Filgrastim-sndz (Zarxio®) was approved by the FDA in March 2015 as a biosimilar product of its reference product, filgrastim (Neupogen®) for all five indications. The NCCN Clinical Practice Guidelines has incorporated filgrastim-sndz into its recommendations as a category 1 recommendation for use in settings of febrile neutropenia, myelosuppressive chemotherapy administration, and post-hematopoietic stem cell transplant (HSCT). As a cost-saving initiative, our institution switched from filgrastim to filgrastim-sndz for all indications starting in March 2016. The purpose of this study was to assess for any difference in clinical or safety outcomes between filgrastim and filgrastim-sndz. This is an IRB-approved, single institution, 1-year retrospective chart review (September 2015 to August 2016) conducted in hospitalized adults who received either filgrastim or filgrastim-sndz either for prophylaxis of chemotherapy-induced myelosuppression or for neutrophil recovery after autologous HSCT. Our data showed no differences in duration of G-CSF therapy (7.96 vs. 8.5 days, P = 0.36), white blood count (WBC) (8.99 vs. 8.04, P = 0.28), absolute neutrophil count (ANC) (7.62 vs. 6.91 × 10/L, P = 0.36) at the time of granulocyte-colony stimulating factor (G-CSF) discontinuation, or safety of filgrastim and filgrastim-sndz. The efficacy and safety of filgrastim and filgrastim-sndz were similar for prophylaxis of chemotherapy-induced neutropenia and neutrophil recovery post-autologous HSCT.

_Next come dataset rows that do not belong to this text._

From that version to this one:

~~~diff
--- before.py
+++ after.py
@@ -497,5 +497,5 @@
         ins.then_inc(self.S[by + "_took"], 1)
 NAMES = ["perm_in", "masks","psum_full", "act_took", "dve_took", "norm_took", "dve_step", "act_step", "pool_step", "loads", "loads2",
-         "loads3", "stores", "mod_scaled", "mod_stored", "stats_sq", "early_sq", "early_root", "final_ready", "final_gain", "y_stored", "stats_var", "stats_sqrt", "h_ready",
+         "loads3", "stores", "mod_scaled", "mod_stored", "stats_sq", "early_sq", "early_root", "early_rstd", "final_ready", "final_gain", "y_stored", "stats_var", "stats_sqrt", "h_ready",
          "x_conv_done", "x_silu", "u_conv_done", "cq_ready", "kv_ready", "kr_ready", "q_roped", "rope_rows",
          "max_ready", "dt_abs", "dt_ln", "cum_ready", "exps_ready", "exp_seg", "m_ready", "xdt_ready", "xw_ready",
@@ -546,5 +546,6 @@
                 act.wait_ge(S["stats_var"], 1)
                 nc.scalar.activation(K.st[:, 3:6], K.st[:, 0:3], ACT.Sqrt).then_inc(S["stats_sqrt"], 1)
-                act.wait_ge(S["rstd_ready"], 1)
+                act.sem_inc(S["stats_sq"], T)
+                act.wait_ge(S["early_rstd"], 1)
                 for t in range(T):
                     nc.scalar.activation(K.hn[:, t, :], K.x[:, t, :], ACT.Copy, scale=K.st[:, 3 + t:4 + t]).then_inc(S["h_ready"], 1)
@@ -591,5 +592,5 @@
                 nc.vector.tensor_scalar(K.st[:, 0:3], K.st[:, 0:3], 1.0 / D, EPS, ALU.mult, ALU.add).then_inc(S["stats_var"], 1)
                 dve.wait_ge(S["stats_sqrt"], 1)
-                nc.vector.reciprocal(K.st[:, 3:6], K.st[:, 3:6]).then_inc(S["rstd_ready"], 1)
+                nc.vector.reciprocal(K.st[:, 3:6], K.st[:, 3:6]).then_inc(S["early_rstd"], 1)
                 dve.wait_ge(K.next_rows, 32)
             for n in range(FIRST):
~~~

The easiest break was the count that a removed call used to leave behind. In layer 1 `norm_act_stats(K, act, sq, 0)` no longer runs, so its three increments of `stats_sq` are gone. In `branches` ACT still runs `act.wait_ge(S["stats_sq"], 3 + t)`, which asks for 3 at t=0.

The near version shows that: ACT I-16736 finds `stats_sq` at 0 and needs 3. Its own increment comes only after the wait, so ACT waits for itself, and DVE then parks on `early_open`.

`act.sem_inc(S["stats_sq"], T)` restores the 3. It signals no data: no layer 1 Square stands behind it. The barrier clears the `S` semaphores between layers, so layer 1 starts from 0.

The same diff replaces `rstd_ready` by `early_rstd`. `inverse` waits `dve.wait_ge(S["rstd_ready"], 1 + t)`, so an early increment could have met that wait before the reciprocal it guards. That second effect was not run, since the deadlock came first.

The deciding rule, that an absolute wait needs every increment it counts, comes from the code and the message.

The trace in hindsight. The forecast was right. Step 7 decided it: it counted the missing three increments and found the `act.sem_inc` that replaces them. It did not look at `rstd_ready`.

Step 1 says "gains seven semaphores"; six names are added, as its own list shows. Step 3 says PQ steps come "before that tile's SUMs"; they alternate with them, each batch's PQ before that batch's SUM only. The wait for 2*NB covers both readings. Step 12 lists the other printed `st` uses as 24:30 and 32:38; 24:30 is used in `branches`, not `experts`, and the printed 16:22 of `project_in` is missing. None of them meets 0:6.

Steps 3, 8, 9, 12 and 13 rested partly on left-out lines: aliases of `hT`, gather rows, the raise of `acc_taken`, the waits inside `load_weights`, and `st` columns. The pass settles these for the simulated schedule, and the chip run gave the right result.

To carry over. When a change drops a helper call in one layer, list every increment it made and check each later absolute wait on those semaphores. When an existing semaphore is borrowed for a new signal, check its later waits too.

珐博进-sndz(英文商品名:Zarxio®)于 2015 年 3 月获得 FDA 批准,作为原研药非格司亭(英文商品名:Neupogen®)的生物类似药,可用于所有五种适应证。NCCN 临床实践指南已将珐博进-sndz 纳入其建议中,作为发热性中性粒细胞减少症、骨髓抑制性化疗给药以及造血干细胞移植(HSCT)后使用的 1 类推荐。作为一项节省成本的举措,我们机构自 2016 年 3 月起,在所有适应证中开始将非格司亭转换为珐博进-sndz。本研究旨在评估非格司亭和珐博进-sndz 在临床或安全性结局方面是否存在差异。这是一项经过机构审查委员会批准的、单机构、为期 1 年的回顾性图表审查(2015 年 9 月至 2016 年 8 月),在接受非格司亭或珐博进-sndz 的住院成人患者中进行,这些患者接受非格司亭或珐博进-sndz 是为了预防化疗引起的骨髓抑制,或是为了自体 HSCT 后中性粒细胞的恢复。我们的数据显示,G-CSF 治疗的持续时间(7.96 天与 8.5 天,P=0.36)、白细胞计数(WBC)(8.99 天与 8.04 天,P=0.28)、在停用粒细胞集落刺激因子(G-CSF)时的绝对中性粒细胞计数(ANC)(7.62×10/L 与 6.91×10/L,P=0.36)以及非格司亭和珐博进-sndz 的安全性方面无差异。非格司亭和珐博进-sndz 在预防化疗引起的中性粒细胞减少症和自体 HSCT 后中性粒细胞恢复方面的疗效和安全性相似。